A root kit is a generic term for malware that actively tries to hide itself by modifying those parts of the operating system that you would ordinarily use to see the malware’s presence or operation.
For instance, an item of malware might be installed in a particular directory (folder) and be automatically started when the system boots by an entry in a system startup configuration file. Once you know what to look for it is easy to spot, either if the user looks, or a virus scanner goes looking. A rootkit modifies the operating system and kernel so that the system facilities that would revel the presence of the malware are blind to it. For instance the file system may have added to it a simple bit of code that blanks out the malware files from any file listing. The process viewer similarly is modified to not show the running malware process, and whenever you try to look inside the configuration files the system serves up a faked file that is not the one used a boot time. And so it goes. Network activity monitors are blinded, the file system will report the correct sizes of modified files, and in an ever escalating war, whenever a detection system adds a mechanism to detect the malware, a new new feature is added to the rootkit to either disable or disguise the result.
Within the taxonomy of malware, rootkits probably do count as proper viruses.
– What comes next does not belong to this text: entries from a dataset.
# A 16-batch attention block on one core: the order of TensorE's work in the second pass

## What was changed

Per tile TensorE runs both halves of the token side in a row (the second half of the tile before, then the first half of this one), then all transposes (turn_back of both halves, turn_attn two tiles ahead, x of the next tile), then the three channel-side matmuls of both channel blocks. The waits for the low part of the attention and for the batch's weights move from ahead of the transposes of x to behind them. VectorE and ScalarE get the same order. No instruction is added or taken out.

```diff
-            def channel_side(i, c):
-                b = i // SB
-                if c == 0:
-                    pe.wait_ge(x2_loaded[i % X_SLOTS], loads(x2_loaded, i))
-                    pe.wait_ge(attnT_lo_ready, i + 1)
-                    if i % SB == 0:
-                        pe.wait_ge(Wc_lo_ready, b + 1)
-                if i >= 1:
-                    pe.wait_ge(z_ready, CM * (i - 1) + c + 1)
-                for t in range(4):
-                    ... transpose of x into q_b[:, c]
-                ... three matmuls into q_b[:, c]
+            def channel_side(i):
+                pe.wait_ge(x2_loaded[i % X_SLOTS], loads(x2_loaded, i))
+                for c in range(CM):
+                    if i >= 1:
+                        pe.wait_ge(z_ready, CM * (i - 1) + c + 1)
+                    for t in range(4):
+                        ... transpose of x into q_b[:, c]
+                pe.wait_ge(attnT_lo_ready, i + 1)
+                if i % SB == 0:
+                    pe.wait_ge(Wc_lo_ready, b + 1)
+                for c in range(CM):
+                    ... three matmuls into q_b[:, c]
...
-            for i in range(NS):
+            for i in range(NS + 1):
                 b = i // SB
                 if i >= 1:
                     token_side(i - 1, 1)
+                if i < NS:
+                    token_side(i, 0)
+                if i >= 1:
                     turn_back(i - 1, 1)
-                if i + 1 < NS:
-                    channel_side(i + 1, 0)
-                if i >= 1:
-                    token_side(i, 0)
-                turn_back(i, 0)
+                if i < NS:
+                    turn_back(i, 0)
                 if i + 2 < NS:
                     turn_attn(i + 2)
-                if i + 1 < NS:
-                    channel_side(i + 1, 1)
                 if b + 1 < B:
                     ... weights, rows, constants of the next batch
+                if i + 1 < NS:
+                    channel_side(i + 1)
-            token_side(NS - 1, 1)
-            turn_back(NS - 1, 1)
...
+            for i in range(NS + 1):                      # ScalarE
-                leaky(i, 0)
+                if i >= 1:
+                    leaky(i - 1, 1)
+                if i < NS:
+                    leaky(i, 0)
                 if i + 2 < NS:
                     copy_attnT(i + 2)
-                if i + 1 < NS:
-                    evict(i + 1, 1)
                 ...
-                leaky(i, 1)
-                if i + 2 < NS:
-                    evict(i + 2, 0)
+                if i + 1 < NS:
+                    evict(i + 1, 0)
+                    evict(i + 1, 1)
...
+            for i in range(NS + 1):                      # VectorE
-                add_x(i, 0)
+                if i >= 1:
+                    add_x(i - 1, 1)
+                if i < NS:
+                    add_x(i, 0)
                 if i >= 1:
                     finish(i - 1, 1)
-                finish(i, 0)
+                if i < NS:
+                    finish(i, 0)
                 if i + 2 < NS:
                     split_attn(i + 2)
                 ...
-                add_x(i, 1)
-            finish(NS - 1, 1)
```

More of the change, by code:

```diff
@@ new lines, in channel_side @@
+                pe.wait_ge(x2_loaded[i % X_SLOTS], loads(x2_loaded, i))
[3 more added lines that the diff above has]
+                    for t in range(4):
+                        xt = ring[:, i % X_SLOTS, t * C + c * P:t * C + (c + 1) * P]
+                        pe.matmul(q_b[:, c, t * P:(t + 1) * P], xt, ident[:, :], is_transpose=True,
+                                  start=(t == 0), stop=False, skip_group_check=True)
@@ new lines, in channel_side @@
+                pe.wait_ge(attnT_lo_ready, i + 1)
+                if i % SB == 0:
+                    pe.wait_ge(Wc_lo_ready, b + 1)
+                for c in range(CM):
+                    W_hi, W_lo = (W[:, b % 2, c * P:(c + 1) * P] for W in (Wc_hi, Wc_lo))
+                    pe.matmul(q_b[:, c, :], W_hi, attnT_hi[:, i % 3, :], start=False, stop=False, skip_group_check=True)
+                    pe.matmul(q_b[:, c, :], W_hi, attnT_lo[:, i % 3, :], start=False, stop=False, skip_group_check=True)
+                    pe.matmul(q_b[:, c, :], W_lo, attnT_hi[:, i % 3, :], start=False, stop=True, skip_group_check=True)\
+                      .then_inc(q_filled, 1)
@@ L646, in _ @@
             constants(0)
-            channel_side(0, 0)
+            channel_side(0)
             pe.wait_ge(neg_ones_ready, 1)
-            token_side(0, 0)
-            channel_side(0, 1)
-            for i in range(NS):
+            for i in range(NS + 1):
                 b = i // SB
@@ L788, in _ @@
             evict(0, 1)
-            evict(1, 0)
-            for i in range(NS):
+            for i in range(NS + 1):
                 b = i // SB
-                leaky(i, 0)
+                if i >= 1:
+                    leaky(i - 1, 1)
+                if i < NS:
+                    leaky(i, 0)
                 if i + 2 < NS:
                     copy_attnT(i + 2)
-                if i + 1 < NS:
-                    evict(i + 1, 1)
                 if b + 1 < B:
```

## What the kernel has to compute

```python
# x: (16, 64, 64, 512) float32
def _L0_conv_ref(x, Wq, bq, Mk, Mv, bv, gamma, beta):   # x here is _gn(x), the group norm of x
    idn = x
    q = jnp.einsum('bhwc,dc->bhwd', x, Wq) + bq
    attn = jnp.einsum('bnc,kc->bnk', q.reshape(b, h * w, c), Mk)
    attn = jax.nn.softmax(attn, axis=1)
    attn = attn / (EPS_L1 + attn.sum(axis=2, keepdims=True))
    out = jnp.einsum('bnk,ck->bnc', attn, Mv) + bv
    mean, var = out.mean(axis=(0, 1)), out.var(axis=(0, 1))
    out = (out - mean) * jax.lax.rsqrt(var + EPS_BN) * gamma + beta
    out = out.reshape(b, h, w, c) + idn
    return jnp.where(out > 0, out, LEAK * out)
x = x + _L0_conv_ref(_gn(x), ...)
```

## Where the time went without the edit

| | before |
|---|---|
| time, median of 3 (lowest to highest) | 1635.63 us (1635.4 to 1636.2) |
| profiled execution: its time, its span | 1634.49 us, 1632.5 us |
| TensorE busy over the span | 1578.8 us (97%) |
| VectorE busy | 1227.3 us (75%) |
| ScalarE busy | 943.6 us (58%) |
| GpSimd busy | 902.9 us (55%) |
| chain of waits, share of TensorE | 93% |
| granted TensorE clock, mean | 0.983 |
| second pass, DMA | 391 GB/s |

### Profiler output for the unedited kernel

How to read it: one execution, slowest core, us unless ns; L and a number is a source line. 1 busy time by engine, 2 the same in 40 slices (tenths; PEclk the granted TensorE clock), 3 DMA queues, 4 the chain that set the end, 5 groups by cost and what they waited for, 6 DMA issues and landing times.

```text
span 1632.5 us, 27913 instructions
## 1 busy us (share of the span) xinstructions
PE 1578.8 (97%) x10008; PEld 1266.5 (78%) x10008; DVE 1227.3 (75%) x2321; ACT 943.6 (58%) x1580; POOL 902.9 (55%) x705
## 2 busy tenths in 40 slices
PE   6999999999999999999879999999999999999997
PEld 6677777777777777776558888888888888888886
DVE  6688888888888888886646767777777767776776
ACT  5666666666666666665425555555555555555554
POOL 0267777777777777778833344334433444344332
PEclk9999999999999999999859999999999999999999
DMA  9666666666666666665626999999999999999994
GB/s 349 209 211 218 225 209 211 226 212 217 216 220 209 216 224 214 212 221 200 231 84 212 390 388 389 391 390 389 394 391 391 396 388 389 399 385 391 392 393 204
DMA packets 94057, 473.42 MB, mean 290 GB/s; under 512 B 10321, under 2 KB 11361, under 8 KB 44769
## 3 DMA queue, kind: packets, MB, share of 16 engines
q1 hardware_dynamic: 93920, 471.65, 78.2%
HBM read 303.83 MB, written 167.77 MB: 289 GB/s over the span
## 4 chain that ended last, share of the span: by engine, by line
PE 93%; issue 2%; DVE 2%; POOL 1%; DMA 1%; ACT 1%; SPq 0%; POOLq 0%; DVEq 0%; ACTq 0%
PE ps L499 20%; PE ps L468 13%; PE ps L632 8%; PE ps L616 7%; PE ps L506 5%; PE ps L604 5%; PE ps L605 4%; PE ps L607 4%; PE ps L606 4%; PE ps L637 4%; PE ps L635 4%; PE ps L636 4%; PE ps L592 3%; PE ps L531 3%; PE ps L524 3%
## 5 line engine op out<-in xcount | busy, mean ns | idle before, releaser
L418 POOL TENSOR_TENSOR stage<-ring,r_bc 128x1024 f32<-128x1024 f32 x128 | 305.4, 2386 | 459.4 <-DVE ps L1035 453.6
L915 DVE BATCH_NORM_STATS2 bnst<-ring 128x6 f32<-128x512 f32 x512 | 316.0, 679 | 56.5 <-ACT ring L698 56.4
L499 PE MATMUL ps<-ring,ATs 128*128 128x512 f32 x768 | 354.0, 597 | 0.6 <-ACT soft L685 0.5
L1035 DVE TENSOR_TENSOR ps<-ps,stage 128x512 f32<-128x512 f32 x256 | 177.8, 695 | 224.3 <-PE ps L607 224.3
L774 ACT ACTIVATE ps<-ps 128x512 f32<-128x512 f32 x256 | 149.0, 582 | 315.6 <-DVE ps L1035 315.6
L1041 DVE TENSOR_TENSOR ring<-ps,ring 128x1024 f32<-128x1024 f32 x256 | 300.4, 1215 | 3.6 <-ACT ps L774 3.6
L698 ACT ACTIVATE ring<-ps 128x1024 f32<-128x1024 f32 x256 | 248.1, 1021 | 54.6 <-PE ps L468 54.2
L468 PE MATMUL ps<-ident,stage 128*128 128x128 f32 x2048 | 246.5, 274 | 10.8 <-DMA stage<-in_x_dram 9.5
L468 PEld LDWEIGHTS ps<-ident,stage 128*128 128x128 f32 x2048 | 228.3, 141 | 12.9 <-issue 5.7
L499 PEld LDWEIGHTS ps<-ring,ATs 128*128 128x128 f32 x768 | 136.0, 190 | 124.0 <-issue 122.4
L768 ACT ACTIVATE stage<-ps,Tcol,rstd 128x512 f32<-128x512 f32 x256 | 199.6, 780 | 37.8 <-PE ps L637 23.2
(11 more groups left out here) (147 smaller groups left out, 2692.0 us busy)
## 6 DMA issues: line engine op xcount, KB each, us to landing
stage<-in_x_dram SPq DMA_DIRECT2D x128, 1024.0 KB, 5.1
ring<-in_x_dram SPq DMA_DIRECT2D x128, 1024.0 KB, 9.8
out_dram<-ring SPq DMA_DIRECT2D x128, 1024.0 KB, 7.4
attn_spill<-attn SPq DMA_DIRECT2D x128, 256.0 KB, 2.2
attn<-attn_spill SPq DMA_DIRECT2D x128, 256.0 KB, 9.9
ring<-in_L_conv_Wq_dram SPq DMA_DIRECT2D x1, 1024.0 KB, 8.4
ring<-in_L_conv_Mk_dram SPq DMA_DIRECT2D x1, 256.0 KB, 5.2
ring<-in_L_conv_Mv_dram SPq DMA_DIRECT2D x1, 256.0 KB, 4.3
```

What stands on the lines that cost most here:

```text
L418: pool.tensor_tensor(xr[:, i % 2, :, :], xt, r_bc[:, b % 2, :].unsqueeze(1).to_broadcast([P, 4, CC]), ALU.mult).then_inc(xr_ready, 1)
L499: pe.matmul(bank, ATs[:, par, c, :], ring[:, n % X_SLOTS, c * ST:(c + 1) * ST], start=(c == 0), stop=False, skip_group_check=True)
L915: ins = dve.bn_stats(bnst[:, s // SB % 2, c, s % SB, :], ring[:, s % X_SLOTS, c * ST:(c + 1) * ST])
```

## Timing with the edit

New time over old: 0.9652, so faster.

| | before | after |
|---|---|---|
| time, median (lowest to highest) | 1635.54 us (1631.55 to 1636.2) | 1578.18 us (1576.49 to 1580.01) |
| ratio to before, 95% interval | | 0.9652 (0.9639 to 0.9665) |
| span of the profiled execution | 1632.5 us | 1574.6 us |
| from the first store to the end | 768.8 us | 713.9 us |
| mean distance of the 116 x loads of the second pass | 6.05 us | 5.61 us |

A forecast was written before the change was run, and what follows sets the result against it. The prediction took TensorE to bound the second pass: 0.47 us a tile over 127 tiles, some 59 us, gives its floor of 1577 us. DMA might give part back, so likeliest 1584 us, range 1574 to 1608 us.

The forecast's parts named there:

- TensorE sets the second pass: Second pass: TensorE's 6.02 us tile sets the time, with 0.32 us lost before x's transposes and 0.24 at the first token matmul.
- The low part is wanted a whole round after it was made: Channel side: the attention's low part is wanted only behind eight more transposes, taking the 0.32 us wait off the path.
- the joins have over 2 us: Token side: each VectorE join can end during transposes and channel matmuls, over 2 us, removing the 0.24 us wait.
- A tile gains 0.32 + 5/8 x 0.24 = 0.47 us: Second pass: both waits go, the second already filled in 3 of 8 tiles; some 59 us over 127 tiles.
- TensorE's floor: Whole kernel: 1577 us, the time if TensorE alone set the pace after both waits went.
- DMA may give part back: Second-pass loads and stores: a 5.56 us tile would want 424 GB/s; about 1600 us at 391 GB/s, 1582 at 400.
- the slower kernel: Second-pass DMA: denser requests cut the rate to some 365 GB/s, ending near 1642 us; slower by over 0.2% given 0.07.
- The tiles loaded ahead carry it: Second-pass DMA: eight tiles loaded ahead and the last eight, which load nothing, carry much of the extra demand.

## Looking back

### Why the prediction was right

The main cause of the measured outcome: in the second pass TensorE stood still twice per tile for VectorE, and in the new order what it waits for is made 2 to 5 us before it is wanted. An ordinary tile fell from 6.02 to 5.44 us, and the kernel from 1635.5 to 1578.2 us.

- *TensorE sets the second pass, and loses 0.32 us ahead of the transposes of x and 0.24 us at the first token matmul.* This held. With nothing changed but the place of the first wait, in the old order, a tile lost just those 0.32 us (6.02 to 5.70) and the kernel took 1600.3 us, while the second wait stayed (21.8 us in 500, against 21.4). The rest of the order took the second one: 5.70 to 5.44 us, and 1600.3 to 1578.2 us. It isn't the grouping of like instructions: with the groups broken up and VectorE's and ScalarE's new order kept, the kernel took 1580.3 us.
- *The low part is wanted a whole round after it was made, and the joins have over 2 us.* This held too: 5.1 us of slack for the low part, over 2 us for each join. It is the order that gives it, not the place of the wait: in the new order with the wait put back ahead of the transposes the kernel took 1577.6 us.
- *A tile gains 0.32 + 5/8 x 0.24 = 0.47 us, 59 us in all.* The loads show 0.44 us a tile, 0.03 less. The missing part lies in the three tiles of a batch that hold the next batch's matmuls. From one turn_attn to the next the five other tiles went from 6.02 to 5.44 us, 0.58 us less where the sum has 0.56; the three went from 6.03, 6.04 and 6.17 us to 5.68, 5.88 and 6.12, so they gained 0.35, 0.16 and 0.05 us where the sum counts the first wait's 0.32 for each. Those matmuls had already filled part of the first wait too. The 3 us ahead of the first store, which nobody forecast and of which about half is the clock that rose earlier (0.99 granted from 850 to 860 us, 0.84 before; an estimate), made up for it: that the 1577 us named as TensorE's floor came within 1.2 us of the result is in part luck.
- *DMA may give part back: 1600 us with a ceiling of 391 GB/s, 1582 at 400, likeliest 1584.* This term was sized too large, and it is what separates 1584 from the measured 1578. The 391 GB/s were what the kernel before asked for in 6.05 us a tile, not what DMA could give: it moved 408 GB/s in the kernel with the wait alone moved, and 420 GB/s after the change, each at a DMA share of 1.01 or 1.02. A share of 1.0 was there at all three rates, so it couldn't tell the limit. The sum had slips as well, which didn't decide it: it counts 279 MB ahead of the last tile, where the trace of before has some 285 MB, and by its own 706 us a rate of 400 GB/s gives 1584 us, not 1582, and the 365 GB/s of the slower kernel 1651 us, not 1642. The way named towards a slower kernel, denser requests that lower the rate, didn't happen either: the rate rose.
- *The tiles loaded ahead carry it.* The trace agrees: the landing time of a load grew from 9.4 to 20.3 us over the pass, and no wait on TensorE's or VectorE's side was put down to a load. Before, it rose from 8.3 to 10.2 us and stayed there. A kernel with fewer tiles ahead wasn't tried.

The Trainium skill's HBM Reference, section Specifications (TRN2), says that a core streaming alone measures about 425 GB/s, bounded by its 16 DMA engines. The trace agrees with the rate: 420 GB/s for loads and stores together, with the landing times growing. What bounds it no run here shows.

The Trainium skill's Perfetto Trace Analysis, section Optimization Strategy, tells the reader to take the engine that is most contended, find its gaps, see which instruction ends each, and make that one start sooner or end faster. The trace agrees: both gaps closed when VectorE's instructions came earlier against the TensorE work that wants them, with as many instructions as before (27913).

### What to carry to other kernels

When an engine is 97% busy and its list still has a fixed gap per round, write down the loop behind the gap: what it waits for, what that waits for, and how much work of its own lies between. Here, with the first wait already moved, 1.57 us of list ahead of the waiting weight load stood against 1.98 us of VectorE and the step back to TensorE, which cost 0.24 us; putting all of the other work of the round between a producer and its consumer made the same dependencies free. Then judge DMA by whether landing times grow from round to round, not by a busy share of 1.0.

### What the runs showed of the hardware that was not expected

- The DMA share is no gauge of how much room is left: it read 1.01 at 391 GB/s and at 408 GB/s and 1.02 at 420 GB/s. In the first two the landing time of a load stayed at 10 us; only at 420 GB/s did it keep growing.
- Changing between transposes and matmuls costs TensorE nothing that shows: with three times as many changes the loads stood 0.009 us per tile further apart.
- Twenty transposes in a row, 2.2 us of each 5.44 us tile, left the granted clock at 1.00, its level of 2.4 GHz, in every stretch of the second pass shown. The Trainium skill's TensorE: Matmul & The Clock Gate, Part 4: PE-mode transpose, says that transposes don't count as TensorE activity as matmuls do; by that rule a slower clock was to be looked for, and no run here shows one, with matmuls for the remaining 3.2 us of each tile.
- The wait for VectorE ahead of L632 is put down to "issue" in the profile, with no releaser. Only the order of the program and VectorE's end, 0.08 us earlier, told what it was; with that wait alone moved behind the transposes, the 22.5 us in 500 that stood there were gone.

They involve changes to the code of the target system (in the same manner that a biological virus adds itself to the DNA of an infected cell.) In some ways a rootkit is a little analogous to HIV, in that it actively attacks the defence systems of the host.
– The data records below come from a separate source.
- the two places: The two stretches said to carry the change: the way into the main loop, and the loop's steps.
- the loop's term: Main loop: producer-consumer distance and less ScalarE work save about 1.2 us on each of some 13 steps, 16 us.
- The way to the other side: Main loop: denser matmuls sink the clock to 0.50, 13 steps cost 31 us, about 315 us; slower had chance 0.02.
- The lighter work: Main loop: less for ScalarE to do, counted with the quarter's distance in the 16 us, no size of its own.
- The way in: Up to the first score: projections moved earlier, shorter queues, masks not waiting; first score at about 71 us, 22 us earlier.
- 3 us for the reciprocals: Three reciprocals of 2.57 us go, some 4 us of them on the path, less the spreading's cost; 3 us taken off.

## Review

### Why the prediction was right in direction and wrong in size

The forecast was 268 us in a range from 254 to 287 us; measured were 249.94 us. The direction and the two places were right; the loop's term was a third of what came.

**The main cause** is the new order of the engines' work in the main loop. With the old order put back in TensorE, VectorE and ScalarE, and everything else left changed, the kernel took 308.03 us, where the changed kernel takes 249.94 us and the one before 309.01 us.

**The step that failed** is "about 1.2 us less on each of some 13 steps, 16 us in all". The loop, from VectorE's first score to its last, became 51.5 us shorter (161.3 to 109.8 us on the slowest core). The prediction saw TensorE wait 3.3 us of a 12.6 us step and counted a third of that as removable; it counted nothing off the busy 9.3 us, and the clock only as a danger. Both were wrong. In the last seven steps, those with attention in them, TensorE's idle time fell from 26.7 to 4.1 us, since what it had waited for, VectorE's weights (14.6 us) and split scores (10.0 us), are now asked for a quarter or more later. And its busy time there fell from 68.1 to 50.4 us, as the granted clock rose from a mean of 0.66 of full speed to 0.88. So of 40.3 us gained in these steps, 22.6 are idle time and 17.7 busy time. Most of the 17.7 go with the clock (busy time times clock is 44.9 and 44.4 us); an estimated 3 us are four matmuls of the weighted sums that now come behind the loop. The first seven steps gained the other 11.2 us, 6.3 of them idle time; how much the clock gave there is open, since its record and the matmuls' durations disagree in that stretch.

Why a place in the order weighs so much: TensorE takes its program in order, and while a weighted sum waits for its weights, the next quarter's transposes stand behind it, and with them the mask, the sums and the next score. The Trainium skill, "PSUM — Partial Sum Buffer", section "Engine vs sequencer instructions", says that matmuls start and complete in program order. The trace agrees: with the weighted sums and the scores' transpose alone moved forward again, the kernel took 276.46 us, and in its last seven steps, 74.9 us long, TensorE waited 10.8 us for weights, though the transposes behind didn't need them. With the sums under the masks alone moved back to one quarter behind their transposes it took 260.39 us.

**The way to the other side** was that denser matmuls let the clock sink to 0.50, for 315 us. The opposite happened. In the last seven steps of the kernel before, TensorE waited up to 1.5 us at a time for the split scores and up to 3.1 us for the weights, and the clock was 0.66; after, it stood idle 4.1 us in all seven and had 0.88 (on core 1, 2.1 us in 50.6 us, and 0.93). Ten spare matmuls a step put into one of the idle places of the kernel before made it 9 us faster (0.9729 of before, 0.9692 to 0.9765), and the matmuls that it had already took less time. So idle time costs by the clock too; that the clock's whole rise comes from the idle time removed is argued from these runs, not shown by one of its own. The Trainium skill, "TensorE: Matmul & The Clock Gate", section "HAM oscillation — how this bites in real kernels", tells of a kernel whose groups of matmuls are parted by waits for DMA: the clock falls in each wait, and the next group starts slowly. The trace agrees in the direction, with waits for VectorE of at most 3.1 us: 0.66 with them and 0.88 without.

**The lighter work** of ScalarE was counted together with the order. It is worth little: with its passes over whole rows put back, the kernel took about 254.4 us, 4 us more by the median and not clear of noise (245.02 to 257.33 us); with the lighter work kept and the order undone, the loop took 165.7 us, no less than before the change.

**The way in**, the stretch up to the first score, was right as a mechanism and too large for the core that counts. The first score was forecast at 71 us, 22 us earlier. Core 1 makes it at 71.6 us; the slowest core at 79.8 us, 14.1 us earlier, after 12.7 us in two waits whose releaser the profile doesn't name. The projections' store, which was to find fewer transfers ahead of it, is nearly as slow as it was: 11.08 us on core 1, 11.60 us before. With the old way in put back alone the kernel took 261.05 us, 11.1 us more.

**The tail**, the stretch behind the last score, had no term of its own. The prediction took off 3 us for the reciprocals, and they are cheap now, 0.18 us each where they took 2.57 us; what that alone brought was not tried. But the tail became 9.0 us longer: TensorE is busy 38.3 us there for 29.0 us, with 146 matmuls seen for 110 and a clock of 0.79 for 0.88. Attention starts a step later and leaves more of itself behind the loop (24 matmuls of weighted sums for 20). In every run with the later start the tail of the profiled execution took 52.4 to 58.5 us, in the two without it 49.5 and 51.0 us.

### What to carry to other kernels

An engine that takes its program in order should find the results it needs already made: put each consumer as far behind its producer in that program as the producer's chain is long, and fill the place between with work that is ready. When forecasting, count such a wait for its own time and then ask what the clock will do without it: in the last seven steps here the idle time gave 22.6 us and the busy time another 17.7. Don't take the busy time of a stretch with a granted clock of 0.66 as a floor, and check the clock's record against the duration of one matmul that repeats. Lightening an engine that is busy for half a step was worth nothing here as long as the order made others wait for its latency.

A related issue with rootkits, it the sophistication they have in hiding parts of themselves and of adding reinfection mechanisms. Because elements of the operating system have been infected, there is nothing left you can trust. If you delete files related to the malware, you can’t trust the operating system to have really deleted them, or you can’t trust the system not to still contain other code that will simply reinstall them. Worse, some modern rootkits hide components of themselves outside the normal parts of the filesystem. They can hide important components in unused parts of the disk, so they are easily available for installation, and a very nasty variant installs a re-installation program in the bootstrap sector of the disk - not a part of the the disk that is overwritten during a complete installation of the operating system, but one that is automatically executed every time you boot the computer.
Running detection software from a CD can be useful, since the CD is not writeable, and we hope has not been built from an infected source (not a complete given) we can reasonably assume it can’t be subverted, and will detect the malware. But, whether it is able to find every hiding hole the malware secretes itself in is another matter.
As they say in the classics, nuke it from space, is the only way to be sure.